Поэтому, когда приходит моя очередь прощаться, отпускаю руку мужчины и иду к гробу одна.
Юля прекрасна, даже смерть не смогла забрать у нее аристократичные черты лица.
Снимаю очки, наклоняюсь и целую ее в лоб, как это положено у православных христиан. А еще шепчу, глотая слезы:
— Прости меня… прости за все…
Отхожу на ватных ногах, уступая место следующему человеку. Дрожь возвращается с новой силой, в голове начинает гудеть, и я, кажется, теряю ориентацию в пространстве.
День сегодня тяжелый. Ветер, громко орущие птицы, облепившие голые деревья. И все так быстро кружится перед глазами, погружаю в транс.
В какой-то момент Глеб ловит меня и уводит в сторону. Пытаюсь отдышаться и прийти в себя.
— Все, уходим, — грубо говорит он.
— Нет-нет, — мотаю головой.
Все те слухи, что у Юли якобы есть ребенок, которого воспитывает ее мама, не дают мне сбежать с кладбища прямо сейчас. Я должна договорить с женщиной и выяснить, какая помощь ей нужна.
— Нина… — уже ласковее шепчет Глеб, поправляя мне платок на голове.
Трясущимися руками достаю очки из кармана пальто и надеваю их обратно. Итак привлекла достаточно внимания к себе. Не хватало завершить похороны очередным скандалом.
— Давай останемся до конца, — прошу с умоляющим взглядом.
И мы остаемся.
Юлю хоронят, заваливая свежую могилу цветами, и толпа начинает медленно уходить с кладбища в сторону автобуса. Дальше будут поминки, но там мы точно лишние.
Опять беру Глеба за руку и веду за собой к выходу. Вот и все.
Юлю впереди ждет покой, и я очень хочу верить, что ее душа в раю. Моя же душа остается здесь, и она отчаянно хочет дождаться суда над убийцей. Кто бы он ни был.
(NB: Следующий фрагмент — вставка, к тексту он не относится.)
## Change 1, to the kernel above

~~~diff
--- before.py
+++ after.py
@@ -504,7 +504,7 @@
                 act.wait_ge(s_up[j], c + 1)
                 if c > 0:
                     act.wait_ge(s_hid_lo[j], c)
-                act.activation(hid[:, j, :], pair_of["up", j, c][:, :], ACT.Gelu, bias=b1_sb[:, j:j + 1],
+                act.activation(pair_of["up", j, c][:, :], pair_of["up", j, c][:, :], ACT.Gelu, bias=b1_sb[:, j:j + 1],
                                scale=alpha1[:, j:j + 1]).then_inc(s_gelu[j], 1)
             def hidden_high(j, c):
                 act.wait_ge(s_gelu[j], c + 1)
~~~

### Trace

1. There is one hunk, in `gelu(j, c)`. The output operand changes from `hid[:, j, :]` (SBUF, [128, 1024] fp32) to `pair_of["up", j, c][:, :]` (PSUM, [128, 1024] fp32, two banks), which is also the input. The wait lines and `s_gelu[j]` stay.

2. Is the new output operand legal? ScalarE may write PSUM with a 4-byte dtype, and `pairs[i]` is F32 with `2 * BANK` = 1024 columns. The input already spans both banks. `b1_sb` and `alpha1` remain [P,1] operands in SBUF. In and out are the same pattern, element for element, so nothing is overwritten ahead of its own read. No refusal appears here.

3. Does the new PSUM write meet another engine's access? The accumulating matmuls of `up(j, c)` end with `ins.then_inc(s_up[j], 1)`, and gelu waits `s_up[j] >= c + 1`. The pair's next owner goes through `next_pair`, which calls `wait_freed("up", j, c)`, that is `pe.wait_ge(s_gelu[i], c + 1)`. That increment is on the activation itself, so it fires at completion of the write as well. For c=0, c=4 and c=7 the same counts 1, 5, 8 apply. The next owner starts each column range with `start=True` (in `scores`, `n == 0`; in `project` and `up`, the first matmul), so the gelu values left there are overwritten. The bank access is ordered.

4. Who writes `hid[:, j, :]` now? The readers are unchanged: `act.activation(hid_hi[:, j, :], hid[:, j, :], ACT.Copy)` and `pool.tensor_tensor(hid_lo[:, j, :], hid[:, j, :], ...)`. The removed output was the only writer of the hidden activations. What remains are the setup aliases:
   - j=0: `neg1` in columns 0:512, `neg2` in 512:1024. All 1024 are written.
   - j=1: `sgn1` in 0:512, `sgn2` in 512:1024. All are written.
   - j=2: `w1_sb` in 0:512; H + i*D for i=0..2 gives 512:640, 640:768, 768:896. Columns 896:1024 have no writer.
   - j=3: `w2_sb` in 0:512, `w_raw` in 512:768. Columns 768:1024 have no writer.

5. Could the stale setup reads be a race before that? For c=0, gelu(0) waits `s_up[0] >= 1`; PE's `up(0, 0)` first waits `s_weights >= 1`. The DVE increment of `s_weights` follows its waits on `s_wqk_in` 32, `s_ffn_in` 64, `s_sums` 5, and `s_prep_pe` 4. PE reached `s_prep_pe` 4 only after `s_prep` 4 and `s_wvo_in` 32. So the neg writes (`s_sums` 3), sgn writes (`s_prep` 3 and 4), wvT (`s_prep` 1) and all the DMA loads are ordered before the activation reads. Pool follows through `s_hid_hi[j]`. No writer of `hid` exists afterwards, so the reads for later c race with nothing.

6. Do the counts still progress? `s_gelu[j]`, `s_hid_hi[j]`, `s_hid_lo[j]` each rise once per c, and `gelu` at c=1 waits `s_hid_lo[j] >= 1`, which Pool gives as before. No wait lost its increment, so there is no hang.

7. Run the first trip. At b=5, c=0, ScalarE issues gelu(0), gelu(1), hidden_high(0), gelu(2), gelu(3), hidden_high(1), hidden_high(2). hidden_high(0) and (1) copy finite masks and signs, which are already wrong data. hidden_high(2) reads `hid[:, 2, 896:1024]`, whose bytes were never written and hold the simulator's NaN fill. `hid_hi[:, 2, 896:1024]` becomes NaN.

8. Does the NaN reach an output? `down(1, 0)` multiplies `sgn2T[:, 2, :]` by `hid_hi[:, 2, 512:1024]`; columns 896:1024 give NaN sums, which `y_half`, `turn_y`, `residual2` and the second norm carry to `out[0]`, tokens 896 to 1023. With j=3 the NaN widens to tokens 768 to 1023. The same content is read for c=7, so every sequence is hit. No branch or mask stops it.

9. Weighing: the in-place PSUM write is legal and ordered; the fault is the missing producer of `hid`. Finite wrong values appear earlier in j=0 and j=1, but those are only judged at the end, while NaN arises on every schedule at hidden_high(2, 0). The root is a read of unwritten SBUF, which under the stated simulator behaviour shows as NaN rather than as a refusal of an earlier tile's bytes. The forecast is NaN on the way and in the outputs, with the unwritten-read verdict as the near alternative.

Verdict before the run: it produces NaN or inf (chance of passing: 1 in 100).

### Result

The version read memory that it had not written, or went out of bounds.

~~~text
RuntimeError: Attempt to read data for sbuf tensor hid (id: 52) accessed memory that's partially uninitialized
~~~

Идем к машине молча, каждый в своих мыслях. Не знаю, о чем сейчас думает Глеб, я же — вся в предполагаемом сыне Юли.
Существует ли он вправду?
Если да, то я обязана помочь мальчику.
Замечаю маму Юли в стороне от толпы и незаметно подхожу. Женщина сначала меня не видит, обсуждая что-то с сотрудником ритуального агентства. А когда поворачивается, то по ее глазам я понимаю, что узнала. Или кто-то подсказал.
— Не стыдно? — сил ругаться у нее нет, но в голосе явно проступает ярость.
— Стыдно, — честно отвечаю я.
— Тогда скорее уходите и больше не показывайтесь мне на глаза.
— Я хочу помочь.
— Чем? Ваш муж уже все сделал, — горько добавляет женщина.
— У Юли остался сын? — аккуратно все же спрашиваю.
— Внука не трогайте, — резко реагирует она, — Вы уже оставили его без матери.
Женщина разворачивается и уходит к автобусу, оставляя меня у входа на кладбище одну.
— Пошли, Нин.
Киваю и, наконец, позволяю ему усадить меня в машину.